> Work to be completed
Each line below that carries the string "finite" must appear in the answer.
##############################
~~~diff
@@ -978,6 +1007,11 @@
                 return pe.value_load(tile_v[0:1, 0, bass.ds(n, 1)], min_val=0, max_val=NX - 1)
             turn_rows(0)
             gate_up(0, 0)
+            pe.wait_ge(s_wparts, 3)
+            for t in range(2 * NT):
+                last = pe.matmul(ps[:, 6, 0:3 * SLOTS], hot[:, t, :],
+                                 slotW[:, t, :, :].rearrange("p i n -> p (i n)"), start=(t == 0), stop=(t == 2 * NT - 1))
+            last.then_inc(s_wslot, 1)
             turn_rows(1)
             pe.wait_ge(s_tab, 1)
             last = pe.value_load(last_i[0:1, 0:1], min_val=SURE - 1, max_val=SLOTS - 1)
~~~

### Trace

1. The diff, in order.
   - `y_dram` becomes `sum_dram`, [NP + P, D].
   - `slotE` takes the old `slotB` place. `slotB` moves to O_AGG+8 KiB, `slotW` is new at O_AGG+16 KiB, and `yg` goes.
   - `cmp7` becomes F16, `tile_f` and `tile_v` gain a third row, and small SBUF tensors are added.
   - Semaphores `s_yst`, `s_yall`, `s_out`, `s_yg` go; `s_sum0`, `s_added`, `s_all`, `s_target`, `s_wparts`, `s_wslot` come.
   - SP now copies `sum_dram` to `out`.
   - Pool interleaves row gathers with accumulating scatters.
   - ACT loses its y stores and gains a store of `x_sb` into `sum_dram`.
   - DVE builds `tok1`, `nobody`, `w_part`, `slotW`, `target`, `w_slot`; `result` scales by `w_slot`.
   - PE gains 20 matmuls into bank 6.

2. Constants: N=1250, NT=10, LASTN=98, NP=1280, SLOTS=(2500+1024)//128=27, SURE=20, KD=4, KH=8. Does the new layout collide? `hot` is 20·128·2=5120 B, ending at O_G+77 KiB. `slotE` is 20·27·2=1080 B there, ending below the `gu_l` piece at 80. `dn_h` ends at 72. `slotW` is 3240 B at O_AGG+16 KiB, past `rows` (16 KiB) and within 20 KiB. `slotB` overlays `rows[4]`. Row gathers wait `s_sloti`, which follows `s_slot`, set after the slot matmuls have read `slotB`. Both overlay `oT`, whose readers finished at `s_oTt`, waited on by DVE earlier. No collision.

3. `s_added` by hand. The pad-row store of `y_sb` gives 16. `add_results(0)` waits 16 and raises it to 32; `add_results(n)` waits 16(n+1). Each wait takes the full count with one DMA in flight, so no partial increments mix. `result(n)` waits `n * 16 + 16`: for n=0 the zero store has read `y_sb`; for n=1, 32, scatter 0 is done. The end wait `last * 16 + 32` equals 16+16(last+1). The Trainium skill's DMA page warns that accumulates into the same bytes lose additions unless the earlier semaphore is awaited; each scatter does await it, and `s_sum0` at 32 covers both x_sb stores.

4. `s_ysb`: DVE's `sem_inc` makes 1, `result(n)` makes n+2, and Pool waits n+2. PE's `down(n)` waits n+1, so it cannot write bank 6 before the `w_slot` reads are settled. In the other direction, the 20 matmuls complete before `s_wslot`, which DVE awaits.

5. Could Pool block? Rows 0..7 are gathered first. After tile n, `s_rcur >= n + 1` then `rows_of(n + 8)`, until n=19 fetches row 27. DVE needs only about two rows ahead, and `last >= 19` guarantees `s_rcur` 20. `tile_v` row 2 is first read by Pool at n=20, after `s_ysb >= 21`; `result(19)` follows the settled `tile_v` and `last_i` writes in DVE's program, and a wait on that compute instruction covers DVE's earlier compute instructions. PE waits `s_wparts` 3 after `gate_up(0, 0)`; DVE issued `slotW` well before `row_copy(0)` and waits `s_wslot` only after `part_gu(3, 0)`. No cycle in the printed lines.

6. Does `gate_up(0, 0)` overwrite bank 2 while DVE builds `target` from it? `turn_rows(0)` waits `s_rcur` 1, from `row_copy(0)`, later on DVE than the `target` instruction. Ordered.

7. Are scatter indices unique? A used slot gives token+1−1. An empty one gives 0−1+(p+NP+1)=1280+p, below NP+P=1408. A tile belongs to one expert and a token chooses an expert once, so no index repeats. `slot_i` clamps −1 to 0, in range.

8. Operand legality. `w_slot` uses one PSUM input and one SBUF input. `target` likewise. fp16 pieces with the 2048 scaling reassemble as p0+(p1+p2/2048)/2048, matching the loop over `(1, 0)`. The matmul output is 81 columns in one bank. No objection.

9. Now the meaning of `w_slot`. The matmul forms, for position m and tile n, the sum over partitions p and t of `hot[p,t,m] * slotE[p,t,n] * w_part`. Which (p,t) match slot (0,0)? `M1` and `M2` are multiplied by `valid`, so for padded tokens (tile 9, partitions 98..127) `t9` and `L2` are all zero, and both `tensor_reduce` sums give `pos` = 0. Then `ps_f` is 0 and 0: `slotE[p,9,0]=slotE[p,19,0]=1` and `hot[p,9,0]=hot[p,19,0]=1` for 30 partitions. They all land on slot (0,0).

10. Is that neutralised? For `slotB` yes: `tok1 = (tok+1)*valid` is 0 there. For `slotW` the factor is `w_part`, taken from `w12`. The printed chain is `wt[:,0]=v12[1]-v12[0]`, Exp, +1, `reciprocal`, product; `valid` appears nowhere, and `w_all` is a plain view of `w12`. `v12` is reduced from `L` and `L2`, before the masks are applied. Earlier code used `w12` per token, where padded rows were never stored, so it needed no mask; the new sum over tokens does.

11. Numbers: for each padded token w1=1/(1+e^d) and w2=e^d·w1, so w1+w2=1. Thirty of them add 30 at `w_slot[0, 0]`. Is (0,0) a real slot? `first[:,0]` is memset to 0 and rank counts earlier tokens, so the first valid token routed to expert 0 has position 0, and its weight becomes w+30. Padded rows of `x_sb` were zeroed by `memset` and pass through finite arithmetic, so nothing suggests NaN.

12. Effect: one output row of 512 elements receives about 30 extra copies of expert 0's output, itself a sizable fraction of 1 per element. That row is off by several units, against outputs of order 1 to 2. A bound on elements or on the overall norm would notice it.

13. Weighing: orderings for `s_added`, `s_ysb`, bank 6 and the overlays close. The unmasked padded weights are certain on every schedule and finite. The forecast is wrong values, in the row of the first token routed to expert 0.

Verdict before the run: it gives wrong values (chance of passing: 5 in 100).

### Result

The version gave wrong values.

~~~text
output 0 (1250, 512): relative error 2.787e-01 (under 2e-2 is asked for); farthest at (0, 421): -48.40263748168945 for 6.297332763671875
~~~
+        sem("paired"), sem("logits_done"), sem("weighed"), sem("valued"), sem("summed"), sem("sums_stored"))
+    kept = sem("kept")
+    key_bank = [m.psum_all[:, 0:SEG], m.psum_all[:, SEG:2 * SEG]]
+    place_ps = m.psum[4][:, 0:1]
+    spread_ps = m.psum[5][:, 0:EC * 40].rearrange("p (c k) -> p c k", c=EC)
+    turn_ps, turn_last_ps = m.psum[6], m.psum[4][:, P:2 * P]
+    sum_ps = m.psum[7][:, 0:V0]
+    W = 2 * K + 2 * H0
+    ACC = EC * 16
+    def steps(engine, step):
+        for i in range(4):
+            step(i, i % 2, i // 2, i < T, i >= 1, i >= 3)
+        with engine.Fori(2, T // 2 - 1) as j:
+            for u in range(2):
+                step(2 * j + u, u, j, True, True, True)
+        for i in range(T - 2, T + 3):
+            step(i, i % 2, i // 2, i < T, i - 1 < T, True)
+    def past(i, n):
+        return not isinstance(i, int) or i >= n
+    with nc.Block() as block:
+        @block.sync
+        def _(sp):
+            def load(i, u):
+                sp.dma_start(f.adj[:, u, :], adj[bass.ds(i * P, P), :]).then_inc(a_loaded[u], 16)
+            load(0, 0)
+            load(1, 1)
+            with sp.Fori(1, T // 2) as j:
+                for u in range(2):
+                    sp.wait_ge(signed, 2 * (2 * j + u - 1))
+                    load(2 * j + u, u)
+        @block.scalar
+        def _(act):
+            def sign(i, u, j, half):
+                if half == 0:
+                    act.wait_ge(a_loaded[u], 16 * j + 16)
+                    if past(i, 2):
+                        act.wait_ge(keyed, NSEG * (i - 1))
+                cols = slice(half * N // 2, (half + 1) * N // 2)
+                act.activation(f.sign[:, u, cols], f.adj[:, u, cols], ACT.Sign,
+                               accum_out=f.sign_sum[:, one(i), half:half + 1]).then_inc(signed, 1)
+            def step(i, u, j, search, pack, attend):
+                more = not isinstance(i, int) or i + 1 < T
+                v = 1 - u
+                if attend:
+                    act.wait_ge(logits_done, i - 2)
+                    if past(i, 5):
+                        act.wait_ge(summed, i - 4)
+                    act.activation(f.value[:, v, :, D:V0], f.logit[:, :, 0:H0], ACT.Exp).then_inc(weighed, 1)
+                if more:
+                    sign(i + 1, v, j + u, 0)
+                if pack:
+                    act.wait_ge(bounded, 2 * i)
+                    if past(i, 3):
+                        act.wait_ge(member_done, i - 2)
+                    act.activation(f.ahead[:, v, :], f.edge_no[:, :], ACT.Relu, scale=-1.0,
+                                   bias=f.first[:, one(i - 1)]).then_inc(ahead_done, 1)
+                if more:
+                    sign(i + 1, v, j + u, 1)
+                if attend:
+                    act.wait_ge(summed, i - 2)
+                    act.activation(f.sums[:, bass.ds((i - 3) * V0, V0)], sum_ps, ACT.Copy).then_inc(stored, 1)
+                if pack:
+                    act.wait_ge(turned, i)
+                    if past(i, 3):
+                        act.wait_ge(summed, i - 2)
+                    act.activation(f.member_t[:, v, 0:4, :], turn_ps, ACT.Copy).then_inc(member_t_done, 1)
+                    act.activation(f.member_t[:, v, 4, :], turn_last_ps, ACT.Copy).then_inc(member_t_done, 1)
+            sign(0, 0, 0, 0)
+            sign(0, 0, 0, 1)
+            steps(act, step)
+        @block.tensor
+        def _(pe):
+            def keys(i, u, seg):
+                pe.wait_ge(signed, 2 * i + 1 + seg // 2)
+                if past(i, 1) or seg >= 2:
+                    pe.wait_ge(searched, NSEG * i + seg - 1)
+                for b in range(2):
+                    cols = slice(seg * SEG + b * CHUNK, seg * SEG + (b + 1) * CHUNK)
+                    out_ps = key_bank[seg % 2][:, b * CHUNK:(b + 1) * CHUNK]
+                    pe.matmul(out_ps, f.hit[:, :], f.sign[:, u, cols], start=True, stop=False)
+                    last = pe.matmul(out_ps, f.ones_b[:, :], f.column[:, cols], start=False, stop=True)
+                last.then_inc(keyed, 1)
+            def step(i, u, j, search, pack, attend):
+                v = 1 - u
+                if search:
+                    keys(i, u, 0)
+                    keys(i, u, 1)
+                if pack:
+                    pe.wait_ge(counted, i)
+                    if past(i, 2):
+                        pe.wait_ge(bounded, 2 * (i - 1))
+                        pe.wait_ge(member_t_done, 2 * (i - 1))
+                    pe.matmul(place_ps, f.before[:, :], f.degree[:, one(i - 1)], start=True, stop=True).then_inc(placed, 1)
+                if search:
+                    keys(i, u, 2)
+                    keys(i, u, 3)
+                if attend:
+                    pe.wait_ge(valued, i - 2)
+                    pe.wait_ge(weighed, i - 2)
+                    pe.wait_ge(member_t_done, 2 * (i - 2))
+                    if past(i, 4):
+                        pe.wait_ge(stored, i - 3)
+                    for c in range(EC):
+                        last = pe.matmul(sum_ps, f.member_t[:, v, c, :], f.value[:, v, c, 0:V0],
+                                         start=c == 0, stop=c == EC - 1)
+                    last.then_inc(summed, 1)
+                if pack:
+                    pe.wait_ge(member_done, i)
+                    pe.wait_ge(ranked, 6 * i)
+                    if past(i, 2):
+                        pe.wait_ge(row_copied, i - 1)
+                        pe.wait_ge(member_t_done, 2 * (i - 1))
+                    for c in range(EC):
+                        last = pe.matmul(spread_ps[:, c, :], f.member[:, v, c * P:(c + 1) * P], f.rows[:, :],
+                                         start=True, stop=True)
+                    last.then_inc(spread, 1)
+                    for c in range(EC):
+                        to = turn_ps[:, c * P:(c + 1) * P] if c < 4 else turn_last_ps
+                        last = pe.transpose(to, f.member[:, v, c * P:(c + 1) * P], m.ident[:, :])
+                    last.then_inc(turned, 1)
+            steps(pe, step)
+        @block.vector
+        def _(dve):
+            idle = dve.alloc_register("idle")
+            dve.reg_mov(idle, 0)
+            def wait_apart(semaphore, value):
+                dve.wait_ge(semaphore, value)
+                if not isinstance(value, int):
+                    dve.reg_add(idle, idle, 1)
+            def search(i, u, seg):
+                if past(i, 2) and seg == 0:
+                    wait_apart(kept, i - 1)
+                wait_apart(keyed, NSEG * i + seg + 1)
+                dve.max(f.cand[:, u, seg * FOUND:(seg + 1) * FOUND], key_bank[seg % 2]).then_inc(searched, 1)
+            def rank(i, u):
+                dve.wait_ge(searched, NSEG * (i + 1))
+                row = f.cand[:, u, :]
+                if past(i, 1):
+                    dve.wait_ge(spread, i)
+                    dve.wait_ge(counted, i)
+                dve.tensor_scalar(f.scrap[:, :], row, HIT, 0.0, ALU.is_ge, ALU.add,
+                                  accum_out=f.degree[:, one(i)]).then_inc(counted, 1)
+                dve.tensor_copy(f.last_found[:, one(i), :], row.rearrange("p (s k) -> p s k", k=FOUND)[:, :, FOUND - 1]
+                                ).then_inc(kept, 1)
##############################
> Answer
11. Numbers: for each padded token w1=1/(1+e^d) and w2=e^d·w1, so w1+w2=1. Thirty of them add 30 at `w_slot[0, 0]`. Is (0,0) a real slot? `first[:,0]` is memset to 0 and rank counts earlier tokens, so the first valid token routed to expert 0 has position 0, and its weight becomes w+30. Padded rows of `x_sb` were zeroed by `memset` and pass through finite arithmetic, so nothing suggests NaN.
13. Weighing: orderings for `s_added`, `s_ysb`, bank 6 and the overlays close. The unmasked padded weights are certain on every schedule and finite. The forecast is wrong values, in the row of the first token routed to expert 0.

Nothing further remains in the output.